4. Does the vendor have a robust firewall configuration? Before building a VPN connection with your device, the vendor needs to provide technical information to ensure the connection is sure and aligns with your organization’s security protocols. They should be providing you:

• A Peer address
• IKE Version: the Internet Key Exchange (IKE) version used, such as IKEv2, which helps secure the key exchange process
• IKE and IPSec Encryption Algorithms: the encryption standards they use, such as AES-256, to protect data during transit
• IKE and IPSec Hashing Algorithms: the hashing methods (e.g SHA-256) to ensure data integrity
• NAT-T support: confirmation that Network Address Translation Traversal is supported, which allows VPN traffic to pass through firewalls using NAT
• Diffie-Hellman Group: the key exchange method and group used, ensuring secure key generation
• IKE and IPSec Default Lifetimes: information on how long security associations before keys are renegotiated
• PFS (Perfect Forward Secrecy): Whether PFS is supported to ensure new keys are used for each session, preventing past communications from being decrypted if a key is compromised

By understanding what’s being shared and how it’s being secured, health care organizations can maintain compliance with regulations like HIPAA and protect patients from data breaches.

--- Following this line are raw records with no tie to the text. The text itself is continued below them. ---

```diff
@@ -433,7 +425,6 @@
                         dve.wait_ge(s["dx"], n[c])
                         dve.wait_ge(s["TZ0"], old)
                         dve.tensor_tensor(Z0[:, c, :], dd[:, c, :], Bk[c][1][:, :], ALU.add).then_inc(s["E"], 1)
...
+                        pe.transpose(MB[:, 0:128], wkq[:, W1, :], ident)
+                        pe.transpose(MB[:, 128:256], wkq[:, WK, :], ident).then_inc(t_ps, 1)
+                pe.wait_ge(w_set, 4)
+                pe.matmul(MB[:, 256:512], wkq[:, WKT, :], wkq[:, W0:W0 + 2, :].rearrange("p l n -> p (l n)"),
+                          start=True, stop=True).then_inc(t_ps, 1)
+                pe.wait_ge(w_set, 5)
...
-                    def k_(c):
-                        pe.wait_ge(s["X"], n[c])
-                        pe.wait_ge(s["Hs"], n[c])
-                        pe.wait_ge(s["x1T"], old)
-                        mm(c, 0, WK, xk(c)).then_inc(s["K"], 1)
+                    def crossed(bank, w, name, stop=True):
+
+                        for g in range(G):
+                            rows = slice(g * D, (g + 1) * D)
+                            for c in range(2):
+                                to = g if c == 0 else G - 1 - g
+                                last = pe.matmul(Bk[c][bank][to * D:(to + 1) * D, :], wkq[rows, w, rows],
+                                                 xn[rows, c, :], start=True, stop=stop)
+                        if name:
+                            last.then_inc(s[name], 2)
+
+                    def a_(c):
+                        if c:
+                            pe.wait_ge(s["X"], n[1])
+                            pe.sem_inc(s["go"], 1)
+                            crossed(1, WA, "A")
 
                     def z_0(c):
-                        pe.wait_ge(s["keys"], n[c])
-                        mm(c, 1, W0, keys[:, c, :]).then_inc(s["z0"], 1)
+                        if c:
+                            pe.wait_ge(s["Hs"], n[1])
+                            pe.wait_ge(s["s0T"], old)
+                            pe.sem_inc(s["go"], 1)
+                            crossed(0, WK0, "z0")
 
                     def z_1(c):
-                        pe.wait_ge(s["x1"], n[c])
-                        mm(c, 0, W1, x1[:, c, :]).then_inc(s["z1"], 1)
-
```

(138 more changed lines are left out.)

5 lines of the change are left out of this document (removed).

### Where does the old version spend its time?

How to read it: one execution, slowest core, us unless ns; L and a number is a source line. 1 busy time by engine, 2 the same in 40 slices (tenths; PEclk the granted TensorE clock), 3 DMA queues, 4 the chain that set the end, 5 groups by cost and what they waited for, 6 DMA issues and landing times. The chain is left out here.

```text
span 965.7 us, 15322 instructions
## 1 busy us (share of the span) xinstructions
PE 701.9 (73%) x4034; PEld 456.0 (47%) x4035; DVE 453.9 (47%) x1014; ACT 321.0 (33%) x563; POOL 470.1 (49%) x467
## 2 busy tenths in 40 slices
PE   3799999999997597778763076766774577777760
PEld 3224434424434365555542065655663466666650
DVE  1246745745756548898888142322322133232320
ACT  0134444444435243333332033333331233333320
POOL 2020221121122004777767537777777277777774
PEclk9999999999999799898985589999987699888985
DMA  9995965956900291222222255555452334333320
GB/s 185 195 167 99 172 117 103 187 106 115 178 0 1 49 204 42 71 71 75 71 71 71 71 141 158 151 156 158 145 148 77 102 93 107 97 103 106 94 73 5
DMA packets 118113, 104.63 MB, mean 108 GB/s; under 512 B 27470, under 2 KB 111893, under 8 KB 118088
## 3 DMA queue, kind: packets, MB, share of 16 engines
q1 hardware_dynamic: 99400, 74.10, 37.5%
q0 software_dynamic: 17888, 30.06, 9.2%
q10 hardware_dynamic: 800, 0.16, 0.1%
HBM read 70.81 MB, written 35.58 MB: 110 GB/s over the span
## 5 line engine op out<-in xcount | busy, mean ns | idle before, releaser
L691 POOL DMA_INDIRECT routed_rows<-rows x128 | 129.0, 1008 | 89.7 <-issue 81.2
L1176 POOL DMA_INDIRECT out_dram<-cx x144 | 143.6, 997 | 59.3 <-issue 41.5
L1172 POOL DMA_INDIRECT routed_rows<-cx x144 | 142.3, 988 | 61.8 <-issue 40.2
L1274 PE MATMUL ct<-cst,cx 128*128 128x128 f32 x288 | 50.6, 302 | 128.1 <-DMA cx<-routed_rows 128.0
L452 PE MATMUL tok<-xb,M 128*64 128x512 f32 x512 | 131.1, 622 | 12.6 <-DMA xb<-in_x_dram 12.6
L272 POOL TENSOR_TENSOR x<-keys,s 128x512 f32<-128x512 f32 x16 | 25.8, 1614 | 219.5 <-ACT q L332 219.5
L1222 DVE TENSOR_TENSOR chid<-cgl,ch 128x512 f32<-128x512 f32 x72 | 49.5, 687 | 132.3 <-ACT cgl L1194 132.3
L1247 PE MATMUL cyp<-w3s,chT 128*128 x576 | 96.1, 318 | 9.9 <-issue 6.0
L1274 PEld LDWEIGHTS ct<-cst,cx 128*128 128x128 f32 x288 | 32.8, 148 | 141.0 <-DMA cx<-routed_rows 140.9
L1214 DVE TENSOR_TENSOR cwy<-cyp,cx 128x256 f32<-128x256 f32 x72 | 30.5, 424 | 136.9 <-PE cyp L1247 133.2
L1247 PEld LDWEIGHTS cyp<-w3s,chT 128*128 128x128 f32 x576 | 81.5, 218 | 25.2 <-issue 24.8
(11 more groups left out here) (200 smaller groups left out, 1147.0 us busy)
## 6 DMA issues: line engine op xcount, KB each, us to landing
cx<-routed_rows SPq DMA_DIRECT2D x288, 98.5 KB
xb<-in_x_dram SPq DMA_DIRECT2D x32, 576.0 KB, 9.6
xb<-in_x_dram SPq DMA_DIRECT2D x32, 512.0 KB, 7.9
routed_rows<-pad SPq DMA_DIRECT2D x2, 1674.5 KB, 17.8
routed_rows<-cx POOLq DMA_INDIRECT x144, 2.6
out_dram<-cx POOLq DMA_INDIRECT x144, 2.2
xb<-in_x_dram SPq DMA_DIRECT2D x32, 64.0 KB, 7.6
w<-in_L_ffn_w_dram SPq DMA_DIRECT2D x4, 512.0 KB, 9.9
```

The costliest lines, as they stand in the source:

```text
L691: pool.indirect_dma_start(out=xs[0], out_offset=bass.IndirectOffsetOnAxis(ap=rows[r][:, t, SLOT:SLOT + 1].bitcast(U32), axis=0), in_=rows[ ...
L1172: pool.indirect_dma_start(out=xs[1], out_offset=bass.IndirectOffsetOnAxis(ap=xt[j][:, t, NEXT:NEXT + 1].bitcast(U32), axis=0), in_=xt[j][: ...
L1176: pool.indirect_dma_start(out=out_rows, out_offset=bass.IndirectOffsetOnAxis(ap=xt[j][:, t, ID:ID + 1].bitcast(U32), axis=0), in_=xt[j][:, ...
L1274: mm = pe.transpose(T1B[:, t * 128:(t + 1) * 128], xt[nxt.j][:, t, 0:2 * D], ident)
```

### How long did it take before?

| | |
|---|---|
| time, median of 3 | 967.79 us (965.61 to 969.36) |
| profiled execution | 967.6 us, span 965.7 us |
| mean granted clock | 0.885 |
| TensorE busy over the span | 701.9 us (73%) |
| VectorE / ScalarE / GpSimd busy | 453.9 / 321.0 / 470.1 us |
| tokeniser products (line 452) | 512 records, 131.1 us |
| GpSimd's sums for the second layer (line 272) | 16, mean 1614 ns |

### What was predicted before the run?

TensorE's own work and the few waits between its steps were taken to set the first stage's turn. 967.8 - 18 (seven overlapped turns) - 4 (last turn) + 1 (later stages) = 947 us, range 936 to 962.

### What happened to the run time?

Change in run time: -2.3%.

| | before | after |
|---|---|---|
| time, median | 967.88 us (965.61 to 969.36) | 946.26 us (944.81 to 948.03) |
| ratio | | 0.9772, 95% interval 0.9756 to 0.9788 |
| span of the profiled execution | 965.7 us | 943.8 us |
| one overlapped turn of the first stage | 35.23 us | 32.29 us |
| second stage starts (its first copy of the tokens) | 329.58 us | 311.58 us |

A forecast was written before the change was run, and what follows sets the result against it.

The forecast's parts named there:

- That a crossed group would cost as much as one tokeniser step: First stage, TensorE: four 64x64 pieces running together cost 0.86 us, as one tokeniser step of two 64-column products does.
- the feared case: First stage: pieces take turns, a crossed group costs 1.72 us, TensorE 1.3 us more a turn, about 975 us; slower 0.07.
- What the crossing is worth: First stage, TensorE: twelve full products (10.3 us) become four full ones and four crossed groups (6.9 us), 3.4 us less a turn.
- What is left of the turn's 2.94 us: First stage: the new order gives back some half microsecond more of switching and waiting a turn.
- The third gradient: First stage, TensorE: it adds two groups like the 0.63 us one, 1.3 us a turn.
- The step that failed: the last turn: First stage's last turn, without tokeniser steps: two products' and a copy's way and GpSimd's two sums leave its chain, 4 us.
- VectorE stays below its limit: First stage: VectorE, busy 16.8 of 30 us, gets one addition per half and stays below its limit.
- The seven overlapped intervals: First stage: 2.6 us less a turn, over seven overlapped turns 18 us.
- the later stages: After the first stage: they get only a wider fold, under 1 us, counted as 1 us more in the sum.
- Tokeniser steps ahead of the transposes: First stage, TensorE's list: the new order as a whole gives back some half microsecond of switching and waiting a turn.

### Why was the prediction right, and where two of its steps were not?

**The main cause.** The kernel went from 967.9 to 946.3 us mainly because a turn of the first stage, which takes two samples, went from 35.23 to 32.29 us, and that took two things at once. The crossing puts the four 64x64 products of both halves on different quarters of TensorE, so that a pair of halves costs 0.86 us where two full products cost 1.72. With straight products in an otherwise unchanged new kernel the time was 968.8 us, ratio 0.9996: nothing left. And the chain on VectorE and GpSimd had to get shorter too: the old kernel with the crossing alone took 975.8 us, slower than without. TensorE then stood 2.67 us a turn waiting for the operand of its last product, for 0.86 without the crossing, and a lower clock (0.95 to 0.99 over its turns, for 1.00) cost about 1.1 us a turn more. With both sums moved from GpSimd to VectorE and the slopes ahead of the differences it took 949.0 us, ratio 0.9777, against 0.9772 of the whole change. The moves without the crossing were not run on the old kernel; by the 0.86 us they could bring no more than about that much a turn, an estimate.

In health care, protecting patient data and ensuring the reliability of medical devices are non-negotiable priorities. A VPN, along with the security provided by NAT and PAT, ensure that the connection between networked medical devices and vendors is as secure as possible. It creates an encrypted, private communication channel that shields sensitive information from cyberattacks. As healthcare technology continues to evolve, so do the threats. Hospitals must prioritize secure connections to vendors by utilizing VPNs over more vulnerable methods like SSL or direct connections. It is not about compliance _ it’s about patient safety.